EXERCISE BRIEF:
Using the listing below, set down each line from the line containing "2. Schedule mode." through the line containing "- tpo and xnp1", both ends included, exactly and with nothing added.

<<<<

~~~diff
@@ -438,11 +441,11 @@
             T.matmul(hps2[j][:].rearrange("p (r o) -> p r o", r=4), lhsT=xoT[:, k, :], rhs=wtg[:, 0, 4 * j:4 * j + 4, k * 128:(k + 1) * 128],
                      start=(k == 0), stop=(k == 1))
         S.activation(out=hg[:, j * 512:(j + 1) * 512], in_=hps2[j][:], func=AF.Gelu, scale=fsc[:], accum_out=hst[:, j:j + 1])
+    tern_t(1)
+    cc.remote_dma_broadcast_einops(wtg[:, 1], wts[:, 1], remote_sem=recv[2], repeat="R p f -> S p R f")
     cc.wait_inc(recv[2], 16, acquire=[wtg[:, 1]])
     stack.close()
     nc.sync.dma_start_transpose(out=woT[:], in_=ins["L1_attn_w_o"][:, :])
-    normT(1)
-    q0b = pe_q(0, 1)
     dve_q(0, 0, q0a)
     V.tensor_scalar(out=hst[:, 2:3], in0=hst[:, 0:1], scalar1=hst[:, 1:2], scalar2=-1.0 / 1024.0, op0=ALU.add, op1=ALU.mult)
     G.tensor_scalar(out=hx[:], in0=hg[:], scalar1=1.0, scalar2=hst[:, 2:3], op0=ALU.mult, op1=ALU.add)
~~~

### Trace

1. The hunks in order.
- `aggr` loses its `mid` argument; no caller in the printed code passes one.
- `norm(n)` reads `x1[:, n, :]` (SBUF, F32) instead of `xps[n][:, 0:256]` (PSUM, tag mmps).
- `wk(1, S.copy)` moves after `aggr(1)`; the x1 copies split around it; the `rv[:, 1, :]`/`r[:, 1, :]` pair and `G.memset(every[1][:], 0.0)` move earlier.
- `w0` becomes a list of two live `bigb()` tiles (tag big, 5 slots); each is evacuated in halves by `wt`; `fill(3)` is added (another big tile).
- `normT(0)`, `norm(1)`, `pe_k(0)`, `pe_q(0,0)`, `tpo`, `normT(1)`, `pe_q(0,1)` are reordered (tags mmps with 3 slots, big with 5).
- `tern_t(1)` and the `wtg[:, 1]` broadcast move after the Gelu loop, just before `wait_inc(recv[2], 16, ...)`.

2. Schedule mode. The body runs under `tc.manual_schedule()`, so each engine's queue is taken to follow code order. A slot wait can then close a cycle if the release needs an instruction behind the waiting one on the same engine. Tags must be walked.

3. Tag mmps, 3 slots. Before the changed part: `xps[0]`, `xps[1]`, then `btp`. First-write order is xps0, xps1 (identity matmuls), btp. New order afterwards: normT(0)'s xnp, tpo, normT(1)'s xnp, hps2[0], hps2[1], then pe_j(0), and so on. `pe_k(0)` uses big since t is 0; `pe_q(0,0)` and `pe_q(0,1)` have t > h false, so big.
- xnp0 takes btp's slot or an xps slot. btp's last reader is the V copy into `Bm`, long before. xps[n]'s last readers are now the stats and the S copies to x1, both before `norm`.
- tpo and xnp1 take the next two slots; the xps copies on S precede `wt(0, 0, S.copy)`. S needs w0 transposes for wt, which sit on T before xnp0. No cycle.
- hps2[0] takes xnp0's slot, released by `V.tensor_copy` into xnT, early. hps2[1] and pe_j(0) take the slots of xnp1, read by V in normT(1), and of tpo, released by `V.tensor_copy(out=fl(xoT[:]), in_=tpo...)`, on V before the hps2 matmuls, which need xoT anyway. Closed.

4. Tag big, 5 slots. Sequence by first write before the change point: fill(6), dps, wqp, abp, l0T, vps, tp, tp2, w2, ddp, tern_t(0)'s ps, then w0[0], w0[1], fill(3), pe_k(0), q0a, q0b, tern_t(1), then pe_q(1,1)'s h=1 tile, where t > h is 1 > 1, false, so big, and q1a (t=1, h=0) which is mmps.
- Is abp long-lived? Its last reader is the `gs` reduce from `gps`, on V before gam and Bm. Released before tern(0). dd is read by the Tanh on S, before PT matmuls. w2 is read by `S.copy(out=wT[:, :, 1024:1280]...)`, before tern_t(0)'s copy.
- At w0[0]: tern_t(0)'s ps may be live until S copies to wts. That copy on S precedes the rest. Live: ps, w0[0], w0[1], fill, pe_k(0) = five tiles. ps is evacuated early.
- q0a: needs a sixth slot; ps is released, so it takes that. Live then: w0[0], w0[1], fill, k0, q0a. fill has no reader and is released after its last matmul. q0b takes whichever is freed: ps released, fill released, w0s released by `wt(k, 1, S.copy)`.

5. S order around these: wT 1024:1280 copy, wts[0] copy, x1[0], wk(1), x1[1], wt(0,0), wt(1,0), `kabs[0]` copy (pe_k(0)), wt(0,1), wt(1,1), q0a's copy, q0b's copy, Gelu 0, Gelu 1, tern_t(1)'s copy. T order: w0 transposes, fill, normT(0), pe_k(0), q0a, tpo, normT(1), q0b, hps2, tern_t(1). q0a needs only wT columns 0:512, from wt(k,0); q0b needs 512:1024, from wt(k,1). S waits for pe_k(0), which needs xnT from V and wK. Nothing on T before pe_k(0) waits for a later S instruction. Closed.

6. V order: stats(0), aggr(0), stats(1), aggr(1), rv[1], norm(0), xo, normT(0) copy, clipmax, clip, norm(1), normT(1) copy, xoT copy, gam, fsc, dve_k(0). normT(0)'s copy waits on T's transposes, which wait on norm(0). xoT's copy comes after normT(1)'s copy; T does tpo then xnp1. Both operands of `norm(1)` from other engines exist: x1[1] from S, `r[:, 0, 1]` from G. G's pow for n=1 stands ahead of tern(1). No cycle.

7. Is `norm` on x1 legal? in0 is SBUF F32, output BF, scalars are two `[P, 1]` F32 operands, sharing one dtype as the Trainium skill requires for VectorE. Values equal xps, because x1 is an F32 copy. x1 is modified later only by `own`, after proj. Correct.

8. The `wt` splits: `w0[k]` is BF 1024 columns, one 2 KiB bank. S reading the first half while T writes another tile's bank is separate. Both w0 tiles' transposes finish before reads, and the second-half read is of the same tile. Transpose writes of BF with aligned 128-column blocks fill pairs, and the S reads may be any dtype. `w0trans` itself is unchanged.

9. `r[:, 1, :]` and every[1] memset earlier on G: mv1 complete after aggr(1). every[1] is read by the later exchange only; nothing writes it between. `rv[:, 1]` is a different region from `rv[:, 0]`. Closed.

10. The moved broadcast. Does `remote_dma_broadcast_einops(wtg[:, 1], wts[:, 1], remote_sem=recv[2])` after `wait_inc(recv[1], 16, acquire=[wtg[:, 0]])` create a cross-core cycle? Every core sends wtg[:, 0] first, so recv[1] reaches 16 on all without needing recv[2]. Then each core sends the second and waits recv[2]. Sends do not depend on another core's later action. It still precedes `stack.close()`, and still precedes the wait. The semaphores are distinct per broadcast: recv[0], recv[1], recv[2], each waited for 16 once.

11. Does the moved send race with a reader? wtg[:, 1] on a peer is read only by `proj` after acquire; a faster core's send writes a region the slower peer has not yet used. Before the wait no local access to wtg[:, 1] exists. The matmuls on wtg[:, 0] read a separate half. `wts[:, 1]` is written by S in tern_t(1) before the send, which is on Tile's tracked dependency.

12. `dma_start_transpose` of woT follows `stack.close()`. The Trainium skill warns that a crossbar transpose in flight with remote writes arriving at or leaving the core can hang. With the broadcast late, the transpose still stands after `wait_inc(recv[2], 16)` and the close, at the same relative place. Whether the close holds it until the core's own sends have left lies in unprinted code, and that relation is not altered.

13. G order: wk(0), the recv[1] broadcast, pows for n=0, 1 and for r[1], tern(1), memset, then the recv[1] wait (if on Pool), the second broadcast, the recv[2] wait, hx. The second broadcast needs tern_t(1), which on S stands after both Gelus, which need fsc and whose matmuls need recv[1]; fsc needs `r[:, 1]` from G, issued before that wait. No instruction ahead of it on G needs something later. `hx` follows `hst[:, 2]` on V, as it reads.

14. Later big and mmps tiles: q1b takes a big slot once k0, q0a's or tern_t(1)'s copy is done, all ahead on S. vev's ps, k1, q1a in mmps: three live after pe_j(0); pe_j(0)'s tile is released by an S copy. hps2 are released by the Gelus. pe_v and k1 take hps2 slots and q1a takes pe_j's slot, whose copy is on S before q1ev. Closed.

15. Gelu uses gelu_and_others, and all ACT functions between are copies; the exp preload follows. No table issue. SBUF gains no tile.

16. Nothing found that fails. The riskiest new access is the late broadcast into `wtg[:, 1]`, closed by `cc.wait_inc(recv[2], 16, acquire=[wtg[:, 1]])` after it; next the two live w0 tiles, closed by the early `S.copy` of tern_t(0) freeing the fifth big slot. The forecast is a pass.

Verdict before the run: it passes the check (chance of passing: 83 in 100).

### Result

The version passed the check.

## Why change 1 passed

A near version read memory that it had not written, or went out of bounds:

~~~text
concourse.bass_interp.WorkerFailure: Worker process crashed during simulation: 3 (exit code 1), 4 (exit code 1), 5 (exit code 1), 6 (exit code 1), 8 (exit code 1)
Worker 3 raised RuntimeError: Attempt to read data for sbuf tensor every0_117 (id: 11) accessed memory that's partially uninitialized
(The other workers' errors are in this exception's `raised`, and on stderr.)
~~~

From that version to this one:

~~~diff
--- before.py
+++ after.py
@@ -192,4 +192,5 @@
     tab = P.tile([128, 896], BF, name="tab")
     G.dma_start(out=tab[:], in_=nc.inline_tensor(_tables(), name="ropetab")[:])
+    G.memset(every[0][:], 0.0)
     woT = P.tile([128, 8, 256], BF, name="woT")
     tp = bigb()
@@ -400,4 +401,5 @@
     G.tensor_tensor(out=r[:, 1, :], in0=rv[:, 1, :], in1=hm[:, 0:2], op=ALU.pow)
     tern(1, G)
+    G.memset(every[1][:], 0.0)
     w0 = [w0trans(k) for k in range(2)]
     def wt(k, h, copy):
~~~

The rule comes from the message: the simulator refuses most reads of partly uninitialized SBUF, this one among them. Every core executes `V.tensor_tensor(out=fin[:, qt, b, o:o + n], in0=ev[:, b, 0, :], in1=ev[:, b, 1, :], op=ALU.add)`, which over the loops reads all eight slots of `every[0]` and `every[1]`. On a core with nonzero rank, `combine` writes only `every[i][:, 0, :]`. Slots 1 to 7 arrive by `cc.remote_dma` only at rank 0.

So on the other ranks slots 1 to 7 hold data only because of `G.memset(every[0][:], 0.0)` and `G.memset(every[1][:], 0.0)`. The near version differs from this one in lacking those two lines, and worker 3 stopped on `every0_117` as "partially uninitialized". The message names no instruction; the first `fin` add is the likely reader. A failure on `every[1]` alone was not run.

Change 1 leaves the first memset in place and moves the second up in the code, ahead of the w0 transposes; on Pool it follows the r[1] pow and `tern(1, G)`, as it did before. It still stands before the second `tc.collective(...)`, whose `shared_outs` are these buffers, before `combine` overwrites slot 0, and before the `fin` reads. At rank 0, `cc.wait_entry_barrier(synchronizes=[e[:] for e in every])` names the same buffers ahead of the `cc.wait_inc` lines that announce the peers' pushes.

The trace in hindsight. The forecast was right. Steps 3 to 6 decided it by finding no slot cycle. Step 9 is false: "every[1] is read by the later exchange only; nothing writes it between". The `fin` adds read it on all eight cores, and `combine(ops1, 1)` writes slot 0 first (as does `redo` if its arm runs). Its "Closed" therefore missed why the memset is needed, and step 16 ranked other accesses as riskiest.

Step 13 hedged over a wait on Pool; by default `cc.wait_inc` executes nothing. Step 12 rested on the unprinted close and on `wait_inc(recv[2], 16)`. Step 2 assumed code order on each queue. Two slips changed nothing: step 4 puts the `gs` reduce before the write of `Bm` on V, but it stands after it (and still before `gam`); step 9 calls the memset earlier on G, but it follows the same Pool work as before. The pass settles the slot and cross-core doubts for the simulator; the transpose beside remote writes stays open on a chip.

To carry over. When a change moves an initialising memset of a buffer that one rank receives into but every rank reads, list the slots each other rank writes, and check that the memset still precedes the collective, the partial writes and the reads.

>>>>

TASK RESULT:
2. Schedule mode. The body runs under `tc.manual_schedule()`, so each engine's queue is taken to follow code order. A slot wait can then close a cycle if the release needs an instruction behind the waiting one on the same engine. Tags must be walked.

3. Tag mmps, 3 slots. Before the changed part: `xps[0]`, `xps[1]`, then `btp`. First-write order is xps0, xps1 (identity matmuls), btp. New order afterwards: normT(0)'s xnp, tpo, normT(1)'s xnp, hps2[0], hps2[1], then pe_j(0), and so on. `pe_k(0)` uses big since t is 0; `pe_q(0,0)` and `pe_q(0,1)` have t > h false, so big.
- xnp0 takes btp's slot or an xps slot. btp's last reader is the V copy into `Bm`, long before. xps[n]'s last readers are now the stats and the S copies to x1, both before `norm`.
- tpo and xnp1 take the next two slots; the xps copies on S precede `wt(0, 0, S.copy)`. S needs w0 transposes for wt, which sit on T before xnp0. No cycle.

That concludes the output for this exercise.